TRIBUNNEWS.COM, JAKARTA - Kapolri Jenderal Badrodin Haiti angkat bicara soal
Koalisi Masyarakat Sipil untuk Reformasi Polri (KOREKSI) yang meminta Polri tidak lagi menerbitkan SIM dan STNK.
Menurut Kapolri, selama ini kewenangan Polri untuk menerbitkan SIM dan STNK dapat membantu pengungkapan kasus-kasus kejahatan.
Sehingga ia pun menepis anggapan dari KOREKSI yang menyatakan dengan mengurusi SIM dan STNK, tugas utama Polri terbengkalai.
"Itu kan (penerbitan SIM dan STNK) ada kaitannya juga dengan pengungkapan kasus kejahatan. Penerbitan registrasi bisa mengidentifikasi masalah kendaraan bermotor," katanya, Jumat (3/7/2015) di Mabes Polri.
Badrodin menambahkan, pada kasus bom Bali melalui identifikasi registrasi kendaraan yang sudah hancur berkeping-keping bisa diungkap.
Untuk diketahui, KOREKSI meminta Polri tidak menerbitkan SIM dan STNK. Menurutnya penerbitan dua surat itu seharusnya diberikan ke Kementerian Perhubungan.

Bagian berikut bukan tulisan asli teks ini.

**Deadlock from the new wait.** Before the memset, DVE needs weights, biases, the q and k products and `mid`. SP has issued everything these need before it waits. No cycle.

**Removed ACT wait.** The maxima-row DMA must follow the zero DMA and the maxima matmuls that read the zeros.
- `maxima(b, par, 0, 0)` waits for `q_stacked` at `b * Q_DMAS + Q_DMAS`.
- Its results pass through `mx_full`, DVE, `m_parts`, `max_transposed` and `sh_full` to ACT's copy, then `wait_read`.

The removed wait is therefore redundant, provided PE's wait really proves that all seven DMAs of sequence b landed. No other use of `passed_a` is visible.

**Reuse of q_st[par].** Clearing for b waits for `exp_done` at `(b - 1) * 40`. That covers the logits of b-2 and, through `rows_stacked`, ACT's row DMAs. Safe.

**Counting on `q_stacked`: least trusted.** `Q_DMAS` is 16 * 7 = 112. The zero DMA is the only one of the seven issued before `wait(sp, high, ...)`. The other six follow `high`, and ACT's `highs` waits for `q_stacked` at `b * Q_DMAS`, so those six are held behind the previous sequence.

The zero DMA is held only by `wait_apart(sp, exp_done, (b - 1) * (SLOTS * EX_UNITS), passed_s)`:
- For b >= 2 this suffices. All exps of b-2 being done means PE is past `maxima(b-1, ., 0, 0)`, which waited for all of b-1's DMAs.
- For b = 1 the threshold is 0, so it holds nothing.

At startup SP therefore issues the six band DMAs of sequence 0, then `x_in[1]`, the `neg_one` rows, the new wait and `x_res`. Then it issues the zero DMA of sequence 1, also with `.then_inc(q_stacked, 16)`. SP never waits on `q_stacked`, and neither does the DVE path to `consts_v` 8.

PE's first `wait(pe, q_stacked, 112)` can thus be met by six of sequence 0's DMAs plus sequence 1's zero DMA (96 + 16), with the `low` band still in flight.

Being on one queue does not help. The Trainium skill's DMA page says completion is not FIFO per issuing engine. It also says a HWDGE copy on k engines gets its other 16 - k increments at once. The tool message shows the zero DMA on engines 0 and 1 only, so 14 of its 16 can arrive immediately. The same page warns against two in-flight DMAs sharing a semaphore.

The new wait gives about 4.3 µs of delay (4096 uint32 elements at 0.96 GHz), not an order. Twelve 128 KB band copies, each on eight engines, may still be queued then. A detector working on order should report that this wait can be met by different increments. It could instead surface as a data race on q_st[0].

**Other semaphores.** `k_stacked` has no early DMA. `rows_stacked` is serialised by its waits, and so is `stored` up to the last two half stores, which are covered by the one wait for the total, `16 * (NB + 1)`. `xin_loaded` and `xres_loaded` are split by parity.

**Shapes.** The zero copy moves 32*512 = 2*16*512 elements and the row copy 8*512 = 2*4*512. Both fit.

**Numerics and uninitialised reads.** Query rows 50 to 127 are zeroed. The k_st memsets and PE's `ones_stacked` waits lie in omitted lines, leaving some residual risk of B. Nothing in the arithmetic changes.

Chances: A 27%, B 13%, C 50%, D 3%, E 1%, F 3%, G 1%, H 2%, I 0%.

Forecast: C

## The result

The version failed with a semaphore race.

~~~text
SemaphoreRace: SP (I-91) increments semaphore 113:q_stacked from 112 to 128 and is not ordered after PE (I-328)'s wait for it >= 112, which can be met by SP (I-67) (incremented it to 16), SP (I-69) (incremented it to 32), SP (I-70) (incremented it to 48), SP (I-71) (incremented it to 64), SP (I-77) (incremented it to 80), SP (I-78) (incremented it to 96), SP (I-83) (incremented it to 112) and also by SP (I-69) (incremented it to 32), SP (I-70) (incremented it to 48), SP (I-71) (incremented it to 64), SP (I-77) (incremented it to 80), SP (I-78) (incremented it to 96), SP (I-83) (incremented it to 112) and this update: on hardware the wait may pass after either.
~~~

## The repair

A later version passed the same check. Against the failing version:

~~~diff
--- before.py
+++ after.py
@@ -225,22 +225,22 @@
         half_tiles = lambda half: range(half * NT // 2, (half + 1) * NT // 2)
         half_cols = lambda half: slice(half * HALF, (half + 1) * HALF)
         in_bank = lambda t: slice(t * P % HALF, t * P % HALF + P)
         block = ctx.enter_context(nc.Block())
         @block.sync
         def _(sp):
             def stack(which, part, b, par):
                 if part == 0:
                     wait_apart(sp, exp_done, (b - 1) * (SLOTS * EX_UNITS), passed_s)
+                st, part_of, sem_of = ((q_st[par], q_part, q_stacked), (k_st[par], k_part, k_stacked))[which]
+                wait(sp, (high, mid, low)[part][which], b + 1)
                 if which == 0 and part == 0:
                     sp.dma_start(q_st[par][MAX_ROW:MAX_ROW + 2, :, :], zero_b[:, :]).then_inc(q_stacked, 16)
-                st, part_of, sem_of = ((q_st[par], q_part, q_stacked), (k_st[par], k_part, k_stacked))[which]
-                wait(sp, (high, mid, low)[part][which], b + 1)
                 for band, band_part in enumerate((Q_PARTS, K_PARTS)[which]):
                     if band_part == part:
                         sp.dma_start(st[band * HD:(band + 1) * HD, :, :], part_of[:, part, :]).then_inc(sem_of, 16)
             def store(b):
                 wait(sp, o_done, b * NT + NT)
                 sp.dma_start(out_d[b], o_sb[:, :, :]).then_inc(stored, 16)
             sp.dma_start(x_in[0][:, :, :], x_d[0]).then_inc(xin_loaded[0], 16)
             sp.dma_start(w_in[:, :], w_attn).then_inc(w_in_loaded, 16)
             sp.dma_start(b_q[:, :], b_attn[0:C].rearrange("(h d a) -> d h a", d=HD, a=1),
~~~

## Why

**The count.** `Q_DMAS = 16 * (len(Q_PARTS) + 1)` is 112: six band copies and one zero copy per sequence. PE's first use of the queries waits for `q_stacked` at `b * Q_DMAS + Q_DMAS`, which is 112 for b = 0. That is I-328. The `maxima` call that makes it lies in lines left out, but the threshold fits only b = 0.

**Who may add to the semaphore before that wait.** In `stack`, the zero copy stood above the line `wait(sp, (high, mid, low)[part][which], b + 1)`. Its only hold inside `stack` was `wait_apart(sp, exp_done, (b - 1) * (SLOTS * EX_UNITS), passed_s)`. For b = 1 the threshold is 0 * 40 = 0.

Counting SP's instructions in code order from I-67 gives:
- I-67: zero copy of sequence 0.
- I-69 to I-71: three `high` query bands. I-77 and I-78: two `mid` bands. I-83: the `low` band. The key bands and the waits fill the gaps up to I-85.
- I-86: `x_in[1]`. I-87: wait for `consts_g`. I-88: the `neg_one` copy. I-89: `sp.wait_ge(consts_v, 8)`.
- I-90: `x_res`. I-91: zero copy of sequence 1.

Koordinator KOREKSI, Erwin Natosmal Oemar di Gedung Mahkamah Konstitusi, Rabu (1/7/2015) lalu mengatakan sebaiknya Polri fokus dengan tugas dan fungsinya sesuai dalam Pasal 30 ayat (4) UUD 1945.
Menurut Erwin, kewenangan Polri yang tercantum di dalam UU terkait penerbitan SIM dan STNK, berlawanan dengan konstitusi tersebut.
Atas dasar itulah, ia mengajukan permohonan uji materi dua Undang-undang sekaligus ke MK, yakni UU no 2 tahun 2002 tentang Kepolisian dan UU no 22 tahun 2009 tentang Lalu Lintas dan Angkutan Jalan terhadap UUD 1945.
"Akibat kewenangan ini, fungsi utamanya Polri terbengkalai. Kami bersama beberapa pemohon mencoba mendorong kepolisian ke arah lebih baik," ucapnya.
Erwin menambahkan Polri juga tidak mampu membuktikan tranparansi terkait penerbitan SIM dan STNK, setelah adanya revisi UU No 3 tahun 1965. Undang-undang itu, tidak memberikan kewenangan pada Polri untuk menerbitkan SIM.